What you should do:
Tally how many lines in the data hold the word "FILLS", and give the result with no other text.

Records from a dataset:
- Opening Delimiter -
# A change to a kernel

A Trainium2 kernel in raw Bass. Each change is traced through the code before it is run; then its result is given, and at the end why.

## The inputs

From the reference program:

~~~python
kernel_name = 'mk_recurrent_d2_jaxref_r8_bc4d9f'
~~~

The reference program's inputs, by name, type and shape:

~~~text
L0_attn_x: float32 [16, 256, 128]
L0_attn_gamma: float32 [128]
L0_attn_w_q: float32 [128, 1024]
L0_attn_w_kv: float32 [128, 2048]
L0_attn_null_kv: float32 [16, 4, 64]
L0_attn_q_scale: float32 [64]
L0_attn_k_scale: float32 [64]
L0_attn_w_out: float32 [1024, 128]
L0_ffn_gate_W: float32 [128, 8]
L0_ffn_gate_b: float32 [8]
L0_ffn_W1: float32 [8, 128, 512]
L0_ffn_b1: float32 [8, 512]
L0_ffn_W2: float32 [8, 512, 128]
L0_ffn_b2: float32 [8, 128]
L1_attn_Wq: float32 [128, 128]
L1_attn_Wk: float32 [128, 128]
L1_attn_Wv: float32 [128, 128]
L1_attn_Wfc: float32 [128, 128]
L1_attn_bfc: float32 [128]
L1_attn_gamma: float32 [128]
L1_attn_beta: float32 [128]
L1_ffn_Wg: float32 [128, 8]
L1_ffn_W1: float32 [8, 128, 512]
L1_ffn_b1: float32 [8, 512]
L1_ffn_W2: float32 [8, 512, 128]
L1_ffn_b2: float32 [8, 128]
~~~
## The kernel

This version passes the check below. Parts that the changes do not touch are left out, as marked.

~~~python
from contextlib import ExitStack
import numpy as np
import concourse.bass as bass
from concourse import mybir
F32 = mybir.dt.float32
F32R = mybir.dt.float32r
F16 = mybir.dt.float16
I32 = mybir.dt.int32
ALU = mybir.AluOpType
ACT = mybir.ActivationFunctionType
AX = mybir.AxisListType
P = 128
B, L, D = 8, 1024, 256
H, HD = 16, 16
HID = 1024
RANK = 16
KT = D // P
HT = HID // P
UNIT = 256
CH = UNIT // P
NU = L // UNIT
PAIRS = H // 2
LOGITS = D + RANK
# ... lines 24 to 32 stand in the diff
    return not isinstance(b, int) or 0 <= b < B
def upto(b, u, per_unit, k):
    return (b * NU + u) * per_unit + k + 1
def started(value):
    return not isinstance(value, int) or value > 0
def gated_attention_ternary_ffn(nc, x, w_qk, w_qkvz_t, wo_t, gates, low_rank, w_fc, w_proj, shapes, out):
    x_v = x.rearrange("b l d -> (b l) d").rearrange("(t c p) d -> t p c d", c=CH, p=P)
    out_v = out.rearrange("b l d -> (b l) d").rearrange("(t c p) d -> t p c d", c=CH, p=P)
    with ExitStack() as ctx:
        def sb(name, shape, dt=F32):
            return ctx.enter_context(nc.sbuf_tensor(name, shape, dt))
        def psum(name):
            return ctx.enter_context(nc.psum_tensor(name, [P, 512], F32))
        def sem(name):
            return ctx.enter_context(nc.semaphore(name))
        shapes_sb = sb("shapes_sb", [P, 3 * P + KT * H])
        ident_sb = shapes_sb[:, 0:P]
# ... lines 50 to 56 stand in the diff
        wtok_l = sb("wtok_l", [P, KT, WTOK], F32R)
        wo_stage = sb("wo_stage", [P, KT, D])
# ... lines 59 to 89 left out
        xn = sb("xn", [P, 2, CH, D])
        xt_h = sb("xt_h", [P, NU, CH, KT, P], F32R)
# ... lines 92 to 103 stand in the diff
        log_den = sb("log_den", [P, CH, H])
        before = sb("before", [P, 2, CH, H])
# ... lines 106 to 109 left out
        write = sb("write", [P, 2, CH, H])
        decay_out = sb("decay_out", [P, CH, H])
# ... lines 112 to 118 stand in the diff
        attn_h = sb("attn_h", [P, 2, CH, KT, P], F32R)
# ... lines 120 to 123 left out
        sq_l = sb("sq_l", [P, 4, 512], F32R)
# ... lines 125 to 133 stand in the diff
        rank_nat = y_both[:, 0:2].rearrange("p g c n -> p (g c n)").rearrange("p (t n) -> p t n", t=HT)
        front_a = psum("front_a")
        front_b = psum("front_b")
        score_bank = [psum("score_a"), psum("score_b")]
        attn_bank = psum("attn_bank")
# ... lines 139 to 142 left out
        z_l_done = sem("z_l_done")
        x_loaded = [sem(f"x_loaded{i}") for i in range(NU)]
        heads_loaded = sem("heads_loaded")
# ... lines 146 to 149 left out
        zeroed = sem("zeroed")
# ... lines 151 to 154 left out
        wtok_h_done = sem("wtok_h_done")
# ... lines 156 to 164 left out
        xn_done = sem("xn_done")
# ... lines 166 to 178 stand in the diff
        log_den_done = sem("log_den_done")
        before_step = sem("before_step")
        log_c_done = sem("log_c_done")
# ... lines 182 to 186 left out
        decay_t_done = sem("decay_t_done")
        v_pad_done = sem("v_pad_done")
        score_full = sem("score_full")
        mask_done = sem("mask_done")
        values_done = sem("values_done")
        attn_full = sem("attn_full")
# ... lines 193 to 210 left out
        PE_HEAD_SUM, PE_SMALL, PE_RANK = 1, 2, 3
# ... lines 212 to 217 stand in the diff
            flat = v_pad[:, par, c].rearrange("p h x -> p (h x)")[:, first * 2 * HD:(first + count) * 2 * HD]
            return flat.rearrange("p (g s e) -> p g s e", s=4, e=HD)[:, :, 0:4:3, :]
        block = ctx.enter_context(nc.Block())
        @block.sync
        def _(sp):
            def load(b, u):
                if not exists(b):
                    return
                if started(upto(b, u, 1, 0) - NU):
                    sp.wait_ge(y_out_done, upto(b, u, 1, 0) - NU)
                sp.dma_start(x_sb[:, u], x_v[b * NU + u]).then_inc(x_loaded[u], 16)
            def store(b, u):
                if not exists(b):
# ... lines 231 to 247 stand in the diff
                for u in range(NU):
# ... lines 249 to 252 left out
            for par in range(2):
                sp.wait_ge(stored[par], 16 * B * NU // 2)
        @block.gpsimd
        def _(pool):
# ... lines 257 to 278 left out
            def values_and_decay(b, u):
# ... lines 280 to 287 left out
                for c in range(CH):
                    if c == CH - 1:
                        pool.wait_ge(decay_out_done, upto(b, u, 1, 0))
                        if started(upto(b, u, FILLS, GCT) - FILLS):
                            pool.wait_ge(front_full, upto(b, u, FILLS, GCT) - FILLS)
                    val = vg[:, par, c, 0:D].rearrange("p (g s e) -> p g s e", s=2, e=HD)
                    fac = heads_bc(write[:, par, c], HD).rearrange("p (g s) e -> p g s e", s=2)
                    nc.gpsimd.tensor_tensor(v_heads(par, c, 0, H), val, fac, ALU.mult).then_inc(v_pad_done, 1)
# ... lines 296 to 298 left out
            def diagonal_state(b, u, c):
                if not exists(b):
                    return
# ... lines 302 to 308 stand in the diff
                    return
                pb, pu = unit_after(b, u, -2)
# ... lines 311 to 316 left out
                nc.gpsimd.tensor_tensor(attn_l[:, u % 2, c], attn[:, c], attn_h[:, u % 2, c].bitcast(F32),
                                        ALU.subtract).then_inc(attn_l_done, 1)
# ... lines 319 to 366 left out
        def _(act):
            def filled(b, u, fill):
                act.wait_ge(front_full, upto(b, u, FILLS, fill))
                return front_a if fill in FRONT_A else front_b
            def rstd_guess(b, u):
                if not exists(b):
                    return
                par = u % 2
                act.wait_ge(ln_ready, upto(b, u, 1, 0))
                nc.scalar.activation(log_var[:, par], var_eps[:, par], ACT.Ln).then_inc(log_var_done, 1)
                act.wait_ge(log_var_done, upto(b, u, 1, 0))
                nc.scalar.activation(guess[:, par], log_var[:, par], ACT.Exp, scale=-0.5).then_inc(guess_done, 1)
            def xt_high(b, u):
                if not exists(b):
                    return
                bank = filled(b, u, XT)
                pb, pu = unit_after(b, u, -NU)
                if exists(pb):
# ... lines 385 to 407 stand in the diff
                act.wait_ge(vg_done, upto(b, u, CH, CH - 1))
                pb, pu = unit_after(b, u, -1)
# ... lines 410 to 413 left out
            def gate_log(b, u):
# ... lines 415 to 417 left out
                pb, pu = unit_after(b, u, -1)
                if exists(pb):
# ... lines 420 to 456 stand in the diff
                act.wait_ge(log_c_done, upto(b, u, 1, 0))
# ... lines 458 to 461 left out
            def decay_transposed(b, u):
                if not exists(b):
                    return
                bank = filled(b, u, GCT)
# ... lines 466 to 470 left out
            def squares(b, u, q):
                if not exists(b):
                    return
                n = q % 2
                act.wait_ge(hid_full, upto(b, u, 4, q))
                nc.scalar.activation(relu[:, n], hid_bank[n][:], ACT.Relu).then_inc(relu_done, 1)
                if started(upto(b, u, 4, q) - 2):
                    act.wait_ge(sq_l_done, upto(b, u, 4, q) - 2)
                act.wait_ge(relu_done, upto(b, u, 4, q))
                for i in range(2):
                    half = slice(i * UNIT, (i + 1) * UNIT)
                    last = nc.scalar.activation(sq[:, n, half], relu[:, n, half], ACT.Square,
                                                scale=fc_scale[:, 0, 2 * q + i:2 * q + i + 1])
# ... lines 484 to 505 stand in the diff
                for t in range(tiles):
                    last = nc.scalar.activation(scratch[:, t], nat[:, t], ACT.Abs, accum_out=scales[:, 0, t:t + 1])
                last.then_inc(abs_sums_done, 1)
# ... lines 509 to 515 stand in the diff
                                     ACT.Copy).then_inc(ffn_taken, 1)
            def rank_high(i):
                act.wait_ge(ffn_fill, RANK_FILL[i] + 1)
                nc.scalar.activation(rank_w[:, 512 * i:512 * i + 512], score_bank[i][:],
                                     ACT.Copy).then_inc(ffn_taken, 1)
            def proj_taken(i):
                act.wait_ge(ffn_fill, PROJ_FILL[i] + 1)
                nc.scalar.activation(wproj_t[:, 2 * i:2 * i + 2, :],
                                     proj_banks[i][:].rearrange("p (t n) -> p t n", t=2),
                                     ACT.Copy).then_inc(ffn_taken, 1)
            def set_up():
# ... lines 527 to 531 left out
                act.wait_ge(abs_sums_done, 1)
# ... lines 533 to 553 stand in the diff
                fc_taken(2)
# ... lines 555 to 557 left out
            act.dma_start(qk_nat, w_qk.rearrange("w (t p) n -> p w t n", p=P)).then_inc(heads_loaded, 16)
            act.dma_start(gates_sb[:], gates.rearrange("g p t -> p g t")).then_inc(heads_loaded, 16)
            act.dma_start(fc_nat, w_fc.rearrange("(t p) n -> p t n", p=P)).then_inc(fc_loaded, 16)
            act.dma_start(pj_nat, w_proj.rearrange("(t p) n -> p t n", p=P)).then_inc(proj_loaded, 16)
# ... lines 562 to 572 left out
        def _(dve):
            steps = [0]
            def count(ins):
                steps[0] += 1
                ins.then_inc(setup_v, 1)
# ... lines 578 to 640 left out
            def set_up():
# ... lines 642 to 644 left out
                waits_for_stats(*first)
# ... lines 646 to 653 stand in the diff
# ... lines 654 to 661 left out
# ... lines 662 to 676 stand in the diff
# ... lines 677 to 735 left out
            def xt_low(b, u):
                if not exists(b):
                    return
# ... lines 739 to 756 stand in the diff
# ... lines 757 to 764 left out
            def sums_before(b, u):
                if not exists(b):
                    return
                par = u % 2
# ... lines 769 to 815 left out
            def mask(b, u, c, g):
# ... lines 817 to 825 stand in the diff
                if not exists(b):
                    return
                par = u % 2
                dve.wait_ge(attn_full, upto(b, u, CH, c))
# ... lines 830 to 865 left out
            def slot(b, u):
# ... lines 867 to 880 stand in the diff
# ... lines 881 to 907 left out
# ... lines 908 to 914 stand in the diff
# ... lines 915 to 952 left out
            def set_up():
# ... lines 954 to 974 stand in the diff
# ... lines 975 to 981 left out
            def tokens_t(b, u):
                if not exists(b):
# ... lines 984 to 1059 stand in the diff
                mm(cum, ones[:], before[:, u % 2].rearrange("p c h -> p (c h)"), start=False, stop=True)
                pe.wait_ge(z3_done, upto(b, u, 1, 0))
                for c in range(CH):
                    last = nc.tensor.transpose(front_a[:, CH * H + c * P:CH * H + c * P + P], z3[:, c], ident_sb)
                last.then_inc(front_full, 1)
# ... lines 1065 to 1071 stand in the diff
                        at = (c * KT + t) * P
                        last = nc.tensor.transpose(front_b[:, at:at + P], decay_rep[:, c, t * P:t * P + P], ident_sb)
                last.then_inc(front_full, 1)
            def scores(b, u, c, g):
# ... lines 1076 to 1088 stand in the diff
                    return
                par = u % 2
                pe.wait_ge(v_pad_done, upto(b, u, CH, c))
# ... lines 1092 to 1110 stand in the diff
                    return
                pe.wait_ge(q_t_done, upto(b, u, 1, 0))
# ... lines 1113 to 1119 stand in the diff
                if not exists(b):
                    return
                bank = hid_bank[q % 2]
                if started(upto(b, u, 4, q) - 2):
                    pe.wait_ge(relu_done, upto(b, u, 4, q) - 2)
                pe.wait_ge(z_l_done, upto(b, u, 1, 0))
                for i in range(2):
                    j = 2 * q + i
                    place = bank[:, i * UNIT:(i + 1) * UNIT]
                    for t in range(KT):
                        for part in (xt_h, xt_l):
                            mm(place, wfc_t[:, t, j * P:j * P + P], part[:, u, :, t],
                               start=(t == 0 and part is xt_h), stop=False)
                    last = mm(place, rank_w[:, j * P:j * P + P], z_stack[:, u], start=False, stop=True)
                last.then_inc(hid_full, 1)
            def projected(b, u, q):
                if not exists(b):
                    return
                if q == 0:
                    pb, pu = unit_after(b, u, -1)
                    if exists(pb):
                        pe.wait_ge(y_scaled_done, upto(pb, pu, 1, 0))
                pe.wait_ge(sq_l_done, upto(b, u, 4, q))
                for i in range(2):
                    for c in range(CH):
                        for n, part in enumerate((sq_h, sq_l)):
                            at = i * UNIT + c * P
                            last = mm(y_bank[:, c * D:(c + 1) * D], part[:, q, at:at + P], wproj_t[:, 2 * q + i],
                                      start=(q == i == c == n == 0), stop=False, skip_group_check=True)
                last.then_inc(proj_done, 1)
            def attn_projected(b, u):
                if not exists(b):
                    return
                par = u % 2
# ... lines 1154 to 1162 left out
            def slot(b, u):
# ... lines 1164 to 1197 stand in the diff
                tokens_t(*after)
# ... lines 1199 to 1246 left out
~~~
- Closing Delimiter -
Expected output:
3